Eugénie Grandet, quinto tomo dos Études de moeurs au XIX siècle, foi escrito por Balzac em 1833. A primeira menção ao projeto e ao título, em suas correspondências, data de 15 de agosto do mesmo ano. O começo do texto é publicado no periódico L’Europe Littéraire a 19 de setembro; um mês depois, Balzac afirma em carta a madame Hanska que o romance já está na metade; segundo Samuel de Sacy, a redação e correção dos manuscritos teria terminado ao início de dezembro, sendo o livro publicado algumas semanas depois, durante o Natal.


Ainda que o romance leve o título de Eugénie Grandet, difícil é não se levar pela idéia de que é seu pai, o velho Grandet, a personagem principal. Ao longo da narrativa, acompanha-se a transformação de ambos: a filha, descobrindo o amor por seu primo, deixa de seguir cegamente as ordens paternas e oferece todo seu ouro ao amado; o segundo, até então um pai de família rígido e poderoso, é tomado pelo demônio da avarícia e, pode-se dizer, enlouquece de amor pelo ouro.

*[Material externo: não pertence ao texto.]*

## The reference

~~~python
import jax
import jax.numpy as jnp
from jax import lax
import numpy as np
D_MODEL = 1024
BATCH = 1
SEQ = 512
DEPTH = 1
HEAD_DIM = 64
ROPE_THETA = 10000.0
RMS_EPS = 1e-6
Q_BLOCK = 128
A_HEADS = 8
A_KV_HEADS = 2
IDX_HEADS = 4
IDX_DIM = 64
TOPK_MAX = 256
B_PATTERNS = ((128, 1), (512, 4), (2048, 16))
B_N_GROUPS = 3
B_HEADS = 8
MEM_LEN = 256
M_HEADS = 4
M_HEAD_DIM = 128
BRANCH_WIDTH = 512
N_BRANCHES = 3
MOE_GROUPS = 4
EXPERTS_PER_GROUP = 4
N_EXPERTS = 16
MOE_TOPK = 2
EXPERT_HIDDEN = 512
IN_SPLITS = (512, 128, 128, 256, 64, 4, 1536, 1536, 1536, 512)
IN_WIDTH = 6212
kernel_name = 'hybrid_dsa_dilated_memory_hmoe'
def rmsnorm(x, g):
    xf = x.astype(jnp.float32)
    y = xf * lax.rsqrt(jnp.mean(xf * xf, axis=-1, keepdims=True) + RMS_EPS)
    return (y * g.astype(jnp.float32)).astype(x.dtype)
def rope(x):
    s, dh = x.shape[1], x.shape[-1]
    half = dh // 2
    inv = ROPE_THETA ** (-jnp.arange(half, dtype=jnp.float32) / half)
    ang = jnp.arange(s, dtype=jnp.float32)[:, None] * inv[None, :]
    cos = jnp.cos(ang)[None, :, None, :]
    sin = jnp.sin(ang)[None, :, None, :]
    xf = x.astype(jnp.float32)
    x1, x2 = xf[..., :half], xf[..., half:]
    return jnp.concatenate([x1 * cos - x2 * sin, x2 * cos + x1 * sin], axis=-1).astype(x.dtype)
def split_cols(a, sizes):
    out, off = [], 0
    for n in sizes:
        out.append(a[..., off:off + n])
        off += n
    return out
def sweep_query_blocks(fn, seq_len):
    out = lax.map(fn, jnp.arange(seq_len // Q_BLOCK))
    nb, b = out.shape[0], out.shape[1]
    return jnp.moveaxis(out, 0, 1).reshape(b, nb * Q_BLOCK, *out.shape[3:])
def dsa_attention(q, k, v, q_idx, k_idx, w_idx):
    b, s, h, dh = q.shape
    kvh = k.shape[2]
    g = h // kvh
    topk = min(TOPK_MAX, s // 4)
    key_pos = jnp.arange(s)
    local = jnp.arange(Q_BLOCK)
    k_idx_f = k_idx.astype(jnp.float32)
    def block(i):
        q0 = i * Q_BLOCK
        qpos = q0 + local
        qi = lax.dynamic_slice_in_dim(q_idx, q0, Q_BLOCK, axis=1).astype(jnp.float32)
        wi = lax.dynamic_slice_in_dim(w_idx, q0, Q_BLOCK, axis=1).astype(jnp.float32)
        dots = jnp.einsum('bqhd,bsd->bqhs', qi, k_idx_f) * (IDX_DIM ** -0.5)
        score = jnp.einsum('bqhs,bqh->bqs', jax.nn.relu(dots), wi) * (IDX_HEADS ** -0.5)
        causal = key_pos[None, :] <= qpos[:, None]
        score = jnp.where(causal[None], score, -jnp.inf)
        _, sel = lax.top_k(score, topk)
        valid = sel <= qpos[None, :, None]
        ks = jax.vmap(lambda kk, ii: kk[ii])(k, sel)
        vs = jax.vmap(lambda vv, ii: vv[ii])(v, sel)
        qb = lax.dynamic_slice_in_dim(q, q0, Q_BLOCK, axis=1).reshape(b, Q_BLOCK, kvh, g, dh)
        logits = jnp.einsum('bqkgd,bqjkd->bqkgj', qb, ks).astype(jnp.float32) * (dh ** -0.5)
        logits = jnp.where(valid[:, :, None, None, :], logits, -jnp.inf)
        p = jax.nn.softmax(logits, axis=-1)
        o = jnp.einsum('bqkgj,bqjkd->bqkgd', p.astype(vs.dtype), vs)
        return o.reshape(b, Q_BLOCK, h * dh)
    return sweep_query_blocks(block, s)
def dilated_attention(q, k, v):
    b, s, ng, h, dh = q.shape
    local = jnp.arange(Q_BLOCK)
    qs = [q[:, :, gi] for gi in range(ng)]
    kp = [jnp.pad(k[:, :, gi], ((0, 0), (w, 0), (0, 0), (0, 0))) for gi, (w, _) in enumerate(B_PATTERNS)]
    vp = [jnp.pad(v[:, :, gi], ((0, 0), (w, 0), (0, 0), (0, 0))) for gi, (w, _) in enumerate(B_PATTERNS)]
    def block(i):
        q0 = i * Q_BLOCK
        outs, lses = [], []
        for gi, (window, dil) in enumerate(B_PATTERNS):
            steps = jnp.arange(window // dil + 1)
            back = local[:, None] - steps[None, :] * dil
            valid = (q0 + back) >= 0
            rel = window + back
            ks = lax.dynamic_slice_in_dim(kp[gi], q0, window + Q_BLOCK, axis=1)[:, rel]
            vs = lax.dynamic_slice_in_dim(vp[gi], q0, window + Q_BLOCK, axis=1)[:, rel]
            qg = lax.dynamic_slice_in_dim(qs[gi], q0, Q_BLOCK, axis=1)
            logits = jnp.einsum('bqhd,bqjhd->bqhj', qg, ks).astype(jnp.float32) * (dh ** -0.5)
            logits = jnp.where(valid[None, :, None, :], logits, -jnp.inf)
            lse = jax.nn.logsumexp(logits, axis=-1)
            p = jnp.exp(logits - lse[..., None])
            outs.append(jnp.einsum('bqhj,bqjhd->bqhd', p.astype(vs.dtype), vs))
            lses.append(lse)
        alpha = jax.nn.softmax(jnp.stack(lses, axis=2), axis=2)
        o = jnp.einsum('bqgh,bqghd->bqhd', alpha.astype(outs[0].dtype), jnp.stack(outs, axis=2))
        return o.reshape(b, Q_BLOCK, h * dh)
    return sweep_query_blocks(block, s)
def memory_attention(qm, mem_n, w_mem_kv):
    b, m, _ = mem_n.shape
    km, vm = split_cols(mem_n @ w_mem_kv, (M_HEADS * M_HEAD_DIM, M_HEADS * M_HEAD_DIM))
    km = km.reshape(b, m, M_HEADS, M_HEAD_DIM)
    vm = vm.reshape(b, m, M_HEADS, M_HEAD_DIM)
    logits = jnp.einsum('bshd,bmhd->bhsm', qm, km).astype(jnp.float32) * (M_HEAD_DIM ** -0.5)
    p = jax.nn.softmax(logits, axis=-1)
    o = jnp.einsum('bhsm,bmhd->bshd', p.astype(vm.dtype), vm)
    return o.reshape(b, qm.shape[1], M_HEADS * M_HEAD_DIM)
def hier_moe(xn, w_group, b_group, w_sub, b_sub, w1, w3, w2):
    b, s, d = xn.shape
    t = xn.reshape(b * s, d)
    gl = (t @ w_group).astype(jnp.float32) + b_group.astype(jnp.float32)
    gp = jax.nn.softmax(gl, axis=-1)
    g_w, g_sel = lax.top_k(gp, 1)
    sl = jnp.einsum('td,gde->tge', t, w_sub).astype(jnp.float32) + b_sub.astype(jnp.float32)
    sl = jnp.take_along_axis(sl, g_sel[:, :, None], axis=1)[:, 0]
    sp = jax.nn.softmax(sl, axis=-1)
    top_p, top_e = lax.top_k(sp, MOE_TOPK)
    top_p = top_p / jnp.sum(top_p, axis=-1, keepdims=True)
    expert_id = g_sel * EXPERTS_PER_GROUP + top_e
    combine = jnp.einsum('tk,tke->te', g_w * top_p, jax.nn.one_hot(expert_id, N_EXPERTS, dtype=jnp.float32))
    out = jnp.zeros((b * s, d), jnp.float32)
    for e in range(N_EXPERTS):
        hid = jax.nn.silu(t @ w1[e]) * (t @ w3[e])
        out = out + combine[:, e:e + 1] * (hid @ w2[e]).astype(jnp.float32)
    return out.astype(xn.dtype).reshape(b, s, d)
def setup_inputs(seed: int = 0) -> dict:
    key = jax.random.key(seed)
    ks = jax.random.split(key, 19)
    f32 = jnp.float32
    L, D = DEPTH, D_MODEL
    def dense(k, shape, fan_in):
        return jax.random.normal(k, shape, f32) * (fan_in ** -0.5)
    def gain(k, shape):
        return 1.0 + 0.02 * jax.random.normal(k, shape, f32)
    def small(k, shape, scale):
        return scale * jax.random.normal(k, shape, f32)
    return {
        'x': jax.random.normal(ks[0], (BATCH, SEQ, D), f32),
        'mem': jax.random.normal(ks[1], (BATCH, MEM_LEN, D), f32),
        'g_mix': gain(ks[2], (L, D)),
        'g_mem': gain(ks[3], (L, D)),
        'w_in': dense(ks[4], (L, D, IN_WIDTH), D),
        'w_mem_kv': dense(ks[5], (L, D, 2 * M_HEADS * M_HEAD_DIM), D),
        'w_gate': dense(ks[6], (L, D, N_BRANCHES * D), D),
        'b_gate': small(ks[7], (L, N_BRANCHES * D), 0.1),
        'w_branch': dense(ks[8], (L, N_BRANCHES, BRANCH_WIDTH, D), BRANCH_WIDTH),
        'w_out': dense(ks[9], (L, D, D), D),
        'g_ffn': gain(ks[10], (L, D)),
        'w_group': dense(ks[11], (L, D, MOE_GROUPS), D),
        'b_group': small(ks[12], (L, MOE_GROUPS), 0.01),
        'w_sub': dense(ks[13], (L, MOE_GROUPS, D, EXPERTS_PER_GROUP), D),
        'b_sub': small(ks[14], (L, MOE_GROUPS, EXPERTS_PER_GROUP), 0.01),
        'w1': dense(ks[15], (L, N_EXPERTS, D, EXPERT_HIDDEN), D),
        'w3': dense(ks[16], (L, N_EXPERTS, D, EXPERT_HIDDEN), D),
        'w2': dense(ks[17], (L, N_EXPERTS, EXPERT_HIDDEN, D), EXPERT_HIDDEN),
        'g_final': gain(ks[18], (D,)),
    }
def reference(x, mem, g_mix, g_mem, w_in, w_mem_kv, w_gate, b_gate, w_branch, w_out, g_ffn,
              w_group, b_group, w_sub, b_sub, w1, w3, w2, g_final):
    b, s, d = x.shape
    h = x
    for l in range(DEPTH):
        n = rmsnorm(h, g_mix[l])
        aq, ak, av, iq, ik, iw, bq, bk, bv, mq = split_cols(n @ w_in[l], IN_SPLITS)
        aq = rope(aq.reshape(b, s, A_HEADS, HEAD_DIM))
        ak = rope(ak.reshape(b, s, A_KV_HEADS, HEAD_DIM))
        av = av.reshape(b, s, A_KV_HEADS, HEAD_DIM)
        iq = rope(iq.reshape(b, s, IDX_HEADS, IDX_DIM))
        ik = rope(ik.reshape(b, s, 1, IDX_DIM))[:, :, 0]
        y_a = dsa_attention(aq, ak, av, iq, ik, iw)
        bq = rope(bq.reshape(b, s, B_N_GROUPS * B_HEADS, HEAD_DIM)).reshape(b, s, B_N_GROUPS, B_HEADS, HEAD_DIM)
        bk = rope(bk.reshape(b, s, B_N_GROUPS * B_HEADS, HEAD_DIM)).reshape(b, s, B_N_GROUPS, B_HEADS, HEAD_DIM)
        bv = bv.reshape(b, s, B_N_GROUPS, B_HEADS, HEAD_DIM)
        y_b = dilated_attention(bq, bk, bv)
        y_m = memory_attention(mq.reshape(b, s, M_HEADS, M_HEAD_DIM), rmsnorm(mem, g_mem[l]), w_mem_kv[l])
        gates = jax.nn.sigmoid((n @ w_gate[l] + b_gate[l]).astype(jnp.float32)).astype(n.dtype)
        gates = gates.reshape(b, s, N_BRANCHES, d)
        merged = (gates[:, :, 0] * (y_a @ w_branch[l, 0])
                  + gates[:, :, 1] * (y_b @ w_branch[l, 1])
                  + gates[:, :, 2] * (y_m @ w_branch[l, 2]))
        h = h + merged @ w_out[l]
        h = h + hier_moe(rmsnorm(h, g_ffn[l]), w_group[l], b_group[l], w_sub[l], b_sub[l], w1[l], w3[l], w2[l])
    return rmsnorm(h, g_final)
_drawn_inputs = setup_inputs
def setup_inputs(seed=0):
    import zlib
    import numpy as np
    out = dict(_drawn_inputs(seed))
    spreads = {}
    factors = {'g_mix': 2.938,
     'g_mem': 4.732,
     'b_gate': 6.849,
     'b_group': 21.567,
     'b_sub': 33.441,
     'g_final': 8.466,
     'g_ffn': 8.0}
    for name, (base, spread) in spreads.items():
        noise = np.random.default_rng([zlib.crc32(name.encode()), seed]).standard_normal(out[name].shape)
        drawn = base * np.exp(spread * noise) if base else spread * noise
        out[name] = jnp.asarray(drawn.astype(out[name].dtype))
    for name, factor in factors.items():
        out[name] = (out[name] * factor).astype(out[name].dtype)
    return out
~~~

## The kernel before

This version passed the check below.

É importante atentar para a história do pai e sua transformação. Em 1789, o viticultor Grandet já gozava de posição confortável. Quando a República colocou os bens do clero à venda, Grandet acabava de esposar a filha de um rico comerciante. Munido de sua própria fortuna e do dote, ele se apropriou – quando não legitimamente, ao menos legalmente – dos mais belos vinhedos de Saumur, de uma abadia e de algumas fazendas. Passando por republicano e patriota aos olhos dos habitantes locais, seu prestígio o conduziu à prefeitura de Saumur, cargo do qual foi destituído por Napoleão. Grandet, enfim, soube aproveitar bem seus capitais e as oportunidades que se lhe mostraram, e, economizando tudo, «mesmo o movimento», tornou-se o homem mais poderoso da região.

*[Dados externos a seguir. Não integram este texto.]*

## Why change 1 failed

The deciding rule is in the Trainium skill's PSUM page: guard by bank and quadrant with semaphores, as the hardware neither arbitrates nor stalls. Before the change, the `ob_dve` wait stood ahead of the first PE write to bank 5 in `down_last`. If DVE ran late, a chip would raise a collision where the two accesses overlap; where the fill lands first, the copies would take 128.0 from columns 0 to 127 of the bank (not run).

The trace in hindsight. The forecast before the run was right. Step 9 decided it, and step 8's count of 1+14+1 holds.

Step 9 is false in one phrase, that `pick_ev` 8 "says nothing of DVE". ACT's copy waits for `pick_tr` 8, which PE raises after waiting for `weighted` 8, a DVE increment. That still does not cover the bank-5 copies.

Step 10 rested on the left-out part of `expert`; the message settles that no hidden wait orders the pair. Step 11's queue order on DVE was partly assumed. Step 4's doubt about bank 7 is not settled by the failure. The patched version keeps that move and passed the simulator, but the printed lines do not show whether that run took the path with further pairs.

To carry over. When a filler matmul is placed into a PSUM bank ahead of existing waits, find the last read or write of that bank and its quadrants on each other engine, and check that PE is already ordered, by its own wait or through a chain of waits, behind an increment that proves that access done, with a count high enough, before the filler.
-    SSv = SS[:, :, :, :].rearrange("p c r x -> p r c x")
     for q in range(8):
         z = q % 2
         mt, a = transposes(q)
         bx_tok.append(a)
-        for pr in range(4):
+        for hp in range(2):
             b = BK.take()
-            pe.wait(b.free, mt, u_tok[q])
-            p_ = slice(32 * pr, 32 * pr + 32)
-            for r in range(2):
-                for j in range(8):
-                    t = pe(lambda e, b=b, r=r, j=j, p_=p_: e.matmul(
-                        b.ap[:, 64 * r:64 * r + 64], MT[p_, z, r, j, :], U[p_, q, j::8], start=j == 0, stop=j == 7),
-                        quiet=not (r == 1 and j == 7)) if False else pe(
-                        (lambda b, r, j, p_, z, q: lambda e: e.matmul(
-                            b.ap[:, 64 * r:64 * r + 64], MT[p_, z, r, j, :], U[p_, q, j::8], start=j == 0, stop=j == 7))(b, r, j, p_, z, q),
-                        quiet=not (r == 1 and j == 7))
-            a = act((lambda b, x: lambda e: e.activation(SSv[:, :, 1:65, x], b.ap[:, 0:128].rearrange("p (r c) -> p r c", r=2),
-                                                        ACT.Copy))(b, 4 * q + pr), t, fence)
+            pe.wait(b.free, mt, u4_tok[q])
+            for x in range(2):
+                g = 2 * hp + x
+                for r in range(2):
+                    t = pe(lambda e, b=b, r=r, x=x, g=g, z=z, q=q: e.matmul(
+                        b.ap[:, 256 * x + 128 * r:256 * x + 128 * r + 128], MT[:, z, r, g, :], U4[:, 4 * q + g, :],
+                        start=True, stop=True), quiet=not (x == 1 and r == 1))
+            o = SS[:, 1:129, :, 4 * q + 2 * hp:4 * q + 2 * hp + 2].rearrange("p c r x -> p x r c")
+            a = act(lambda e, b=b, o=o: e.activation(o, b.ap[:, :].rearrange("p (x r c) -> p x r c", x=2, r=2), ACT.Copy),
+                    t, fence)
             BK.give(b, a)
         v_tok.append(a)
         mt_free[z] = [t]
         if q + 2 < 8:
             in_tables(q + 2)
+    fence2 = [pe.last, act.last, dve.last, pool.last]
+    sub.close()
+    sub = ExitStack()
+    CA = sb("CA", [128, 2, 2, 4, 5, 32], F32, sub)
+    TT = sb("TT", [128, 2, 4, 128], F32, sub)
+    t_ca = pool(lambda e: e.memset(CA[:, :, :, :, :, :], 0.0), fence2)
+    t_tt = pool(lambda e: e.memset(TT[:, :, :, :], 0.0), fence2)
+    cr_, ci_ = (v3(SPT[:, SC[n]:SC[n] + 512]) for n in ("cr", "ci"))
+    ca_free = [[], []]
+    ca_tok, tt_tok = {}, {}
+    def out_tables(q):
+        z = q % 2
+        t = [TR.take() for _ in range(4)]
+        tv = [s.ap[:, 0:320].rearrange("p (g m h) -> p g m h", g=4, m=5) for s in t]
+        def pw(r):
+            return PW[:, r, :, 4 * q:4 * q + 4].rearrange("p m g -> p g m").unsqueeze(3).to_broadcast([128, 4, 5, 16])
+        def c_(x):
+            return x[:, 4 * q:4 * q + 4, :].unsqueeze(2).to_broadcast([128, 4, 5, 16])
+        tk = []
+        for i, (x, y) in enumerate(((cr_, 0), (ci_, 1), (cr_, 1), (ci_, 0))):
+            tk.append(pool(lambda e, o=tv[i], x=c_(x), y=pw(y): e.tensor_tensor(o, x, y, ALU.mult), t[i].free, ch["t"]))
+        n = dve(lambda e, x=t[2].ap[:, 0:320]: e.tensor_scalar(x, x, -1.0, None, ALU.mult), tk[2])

A avareza não o domina por completo no início do romance – ou, ao menos, a dominação não é desvelada em seu todo pelo narrador. O zelo extremo que dedica aos negócios e a satisfação que deles usufrui não parecem de todo condenáveis, porquanto não têm como fim a fruição dos prazeres materiais, pelo contrário: ao sermos convidados à casa da família Grandet, deparamo-nos com a austeridade que lá domina. Nada de luxos ou excessos. O que parece dominar Grandet é tanto o envaidecimento pelas próprias posses como o encanto pelo poder que elas lhe dão.


O avarento tem apego excessivo às riquezas. Sua vida se apóia em dois sentimentos: o amor-próprio e o interesse, o segundo se originando do primeiro e os dois, por sua vez, constituindo diferentes partes do mesmo egoísmo. Grandet decerto era um avaro, mas é apenas quando sua filha, apaixonada pelo primo, dá-lhe todo seu ouro, que o deslumbramento de Grandet pela riqueza (ou pelo ouro mesmo) se torna maior do que aquele que tinha pelo poder proveniente da riqueza.


Em Balzac, personagens como Grandet povoam a província francesa do século XIX, e a situação em Paris não é melhor. O ódio intenso que ele dedicou à burguesia não era, segundo Carpeaux, senão conseqüência de sua atitude ideológica: era monarquista, admirador da antiga aristocracia e católico conservador. Se essa atitude não está toda presente em Eugénie Grandet, há no romance, porém, um olhar agudo sobre a avarícia, vista de maneira melancólica como uma realidade cada vez mais inelutável. Que o atestem as palavras do narrador:


«Os avaros não acreditam em uma vida além, o presente é tudo para eles. Esta reflexão projeta uma terrível luz sobre a época atual, onde, mais que em nenhuma outra, o dinheiro domina as leis, a política e os modos. Instituições, livros, homens e doutrinas, tudo conspira a minar a crença numa vida futura sobre a qual o edifício social se apoiou por mil e oitocentos anos. Agora, o caixão é uma transição pouco temida. O futuro, que nos esperava além do réquiem, foi transposto para o presente. Chegar per fas et nefas [por todos os meios, lícitos e ilícitos] ao paraíso terrestre do luxo e dos gozos vaidosos, petrificar seu coração e macerar o corpo em vista de possessões passageiras, como outrora sofríamos o martírio da vida em vista dos bens eternos, este é o pensamento geral!»